AnaeCo has invested $120 million in the technology used at the Shenton Park facility, which is also designed to generate energy through the production of biogas.

It has not disclosed the plant’s total costs.

In a statement today the company, in which Monadelphous Group has a 15 per cent stake, warned further costs and delays at the plant were possible due to operational issues out of its control.

The owners of the facility DiCOM have told AnaeCo it will no longer operate the plant, once it gets it to “practical completion” stage.

AnaeCo managing director David A Lymburn said not knowing who would take over the plant's operations was creating inefficiencies and could cause further delays.

He warned the uncertainty could also affect the start date of performance trials aimed at increasing the amount and type of waste the plant can process.

Mr Lymburn said AneaCo had incurred additional costs stemming from the delay in naming a new operator.

“Because of this ... (we) will be seeking to recover costs where possible,” he said in a statement.

Mr Lymburn said AnaeCo had been further affected by the plant’s users, which had failed to agree to final terms for payment of gate fees for waste to be delivered to the facility.

“While these operational matters themselves are not the drivers of the commencement of performance trials, until resolved they contribute to uncertainty and the potential for delay,” he said.

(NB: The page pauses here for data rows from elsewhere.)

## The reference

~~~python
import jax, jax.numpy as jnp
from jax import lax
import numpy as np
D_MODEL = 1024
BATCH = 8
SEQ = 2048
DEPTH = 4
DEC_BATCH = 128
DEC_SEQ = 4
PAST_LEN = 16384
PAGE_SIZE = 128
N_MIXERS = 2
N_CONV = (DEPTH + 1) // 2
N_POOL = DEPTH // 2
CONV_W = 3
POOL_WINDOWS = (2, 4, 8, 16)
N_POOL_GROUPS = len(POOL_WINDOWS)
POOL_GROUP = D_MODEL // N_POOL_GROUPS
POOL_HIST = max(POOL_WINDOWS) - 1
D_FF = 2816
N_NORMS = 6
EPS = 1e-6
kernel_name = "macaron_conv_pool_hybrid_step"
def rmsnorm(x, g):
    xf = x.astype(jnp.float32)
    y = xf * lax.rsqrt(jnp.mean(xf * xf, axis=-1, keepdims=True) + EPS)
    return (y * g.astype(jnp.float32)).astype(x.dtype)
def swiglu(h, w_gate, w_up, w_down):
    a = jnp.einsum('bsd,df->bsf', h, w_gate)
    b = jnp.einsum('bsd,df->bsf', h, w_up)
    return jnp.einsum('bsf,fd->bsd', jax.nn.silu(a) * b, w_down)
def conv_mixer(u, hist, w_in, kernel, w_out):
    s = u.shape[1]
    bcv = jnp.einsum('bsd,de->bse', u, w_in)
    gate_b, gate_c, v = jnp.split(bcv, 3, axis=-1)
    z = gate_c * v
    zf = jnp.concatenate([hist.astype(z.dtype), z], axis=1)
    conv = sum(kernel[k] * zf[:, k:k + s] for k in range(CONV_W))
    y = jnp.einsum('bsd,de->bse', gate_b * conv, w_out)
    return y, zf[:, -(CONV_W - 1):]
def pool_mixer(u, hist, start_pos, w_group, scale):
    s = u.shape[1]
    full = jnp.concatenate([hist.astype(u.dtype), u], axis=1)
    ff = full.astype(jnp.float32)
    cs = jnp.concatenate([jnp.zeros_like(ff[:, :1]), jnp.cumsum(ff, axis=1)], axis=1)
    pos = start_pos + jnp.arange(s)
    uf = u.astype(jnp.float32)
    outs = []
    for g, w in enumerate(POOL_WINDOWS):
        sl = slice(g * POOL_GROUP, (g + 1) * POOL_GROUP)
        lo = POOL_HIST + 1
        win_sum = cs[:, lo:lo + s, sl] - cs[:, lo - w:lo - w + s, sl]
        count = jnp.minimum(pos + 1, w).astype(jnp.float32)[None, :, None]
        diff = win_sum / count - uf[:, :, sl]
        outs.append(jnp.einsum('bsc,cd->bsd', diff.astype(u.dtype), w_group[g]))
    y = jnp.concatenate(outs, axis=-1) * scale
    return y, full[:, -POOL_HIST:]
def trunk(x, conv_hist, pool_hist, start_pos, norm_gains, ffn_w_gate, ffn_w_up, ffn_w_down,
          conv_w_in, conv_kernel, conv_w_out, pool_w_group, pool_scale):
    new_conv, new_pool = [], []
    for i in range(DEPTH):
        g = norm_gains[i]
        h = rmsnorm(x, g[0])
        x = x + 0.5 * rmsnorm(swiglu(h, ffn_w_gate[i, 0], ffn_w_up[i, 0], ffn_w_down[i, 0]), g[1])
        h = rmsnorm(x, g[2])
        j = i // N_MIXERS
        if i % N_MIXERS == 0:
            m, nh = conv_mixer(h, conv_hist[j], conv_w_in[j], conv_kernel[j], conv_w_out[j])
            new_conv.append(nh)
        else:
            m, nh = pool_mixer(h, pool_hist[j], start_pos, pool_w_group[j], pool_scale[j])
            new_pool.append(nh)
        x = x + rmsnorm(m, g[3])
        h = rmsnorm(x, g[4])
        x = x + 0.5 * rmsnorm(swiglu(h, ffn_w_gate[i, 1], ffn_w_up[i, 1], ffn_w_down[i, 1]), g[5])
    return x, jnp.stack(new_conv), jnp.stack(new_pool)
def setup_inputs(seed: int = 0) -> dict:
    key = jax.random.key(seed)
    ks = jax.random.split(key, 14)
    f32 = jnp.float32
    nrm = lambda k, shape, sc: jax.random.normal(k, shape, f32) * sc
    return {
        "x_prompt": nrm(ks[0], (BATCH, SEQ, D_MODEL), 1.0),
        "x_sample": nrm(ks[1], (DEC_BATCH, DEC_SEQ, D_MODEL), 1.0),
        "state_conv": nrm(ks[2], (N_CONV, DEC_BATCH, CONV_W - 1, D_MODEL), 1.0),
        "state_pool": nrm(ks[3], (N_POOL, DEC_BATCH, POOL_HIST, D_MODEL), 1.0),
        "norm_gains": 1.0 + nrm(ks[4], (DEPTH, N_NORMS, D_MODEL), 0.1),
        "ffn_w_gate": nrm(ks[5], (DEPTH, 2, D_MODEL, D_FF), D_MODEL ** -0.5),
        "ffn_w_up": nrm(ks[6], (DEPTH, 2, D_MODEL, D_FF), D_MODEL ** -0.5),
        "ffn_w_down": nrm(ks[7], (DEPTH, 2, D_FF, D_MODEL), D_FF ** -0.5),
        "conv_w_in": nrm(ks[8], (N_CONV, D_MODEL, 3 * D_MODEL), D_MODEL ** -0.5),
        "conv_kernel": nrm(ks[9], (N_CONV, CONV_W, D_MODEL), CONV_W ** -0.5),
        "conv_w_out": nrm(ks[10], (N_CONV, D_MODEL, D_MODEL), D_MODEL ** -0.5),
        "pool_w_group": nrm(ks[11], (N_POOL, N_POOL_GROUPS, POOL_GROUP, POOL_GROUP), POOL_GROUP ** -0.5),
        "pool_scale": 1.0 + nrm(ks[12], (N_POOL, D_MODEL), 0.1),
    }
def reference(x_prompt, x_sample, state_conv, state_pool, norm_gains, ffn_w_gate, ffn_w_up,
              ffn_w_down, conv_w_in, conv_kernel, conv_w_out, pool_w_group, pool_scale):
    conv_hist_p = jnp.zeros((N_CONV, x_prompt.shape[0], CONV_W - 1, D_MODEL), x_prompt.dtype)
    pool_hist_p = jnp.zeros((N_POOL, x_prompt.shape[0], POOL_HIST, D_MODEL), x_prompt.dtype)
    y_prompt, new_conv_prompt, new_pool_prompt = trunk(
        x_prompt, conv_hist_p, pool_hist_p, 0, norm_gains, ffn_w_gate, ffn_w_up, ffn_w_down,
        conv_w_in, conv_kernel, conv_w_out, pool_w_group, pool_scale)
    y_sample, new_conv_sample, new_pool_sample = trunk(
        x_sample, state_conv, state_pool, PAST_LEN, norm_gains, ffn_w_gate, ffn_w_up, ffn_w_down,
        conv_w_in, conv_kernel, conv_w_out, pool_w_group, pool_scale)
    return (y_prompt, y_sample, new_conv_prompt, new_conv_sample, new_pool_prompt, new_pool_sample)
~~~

Changes in how the City of Stirling collects garbage from residents is also expected to affect the plant’s performance, with trials due to consider how an increase in waste from the City of Stirling and its recent change to a three-bin system will work.

The plant, which was originally contracted to treat 60 per cent of its waste from the local western suburbs members of the WMRC and 40 per cent of its waste from the City of Stirling, will now be supplied with 75 per cent of its waste from the City of Stirling and only a quarter of its waste from the WMRC members.

“All of this means the composition of waste is predicted to change quite significantly relative to the basis of the original design,” Mr Lymburn said, referring to the contract initially signed in December 2010.

Anaeco shares dropped slightly to .1 cents today.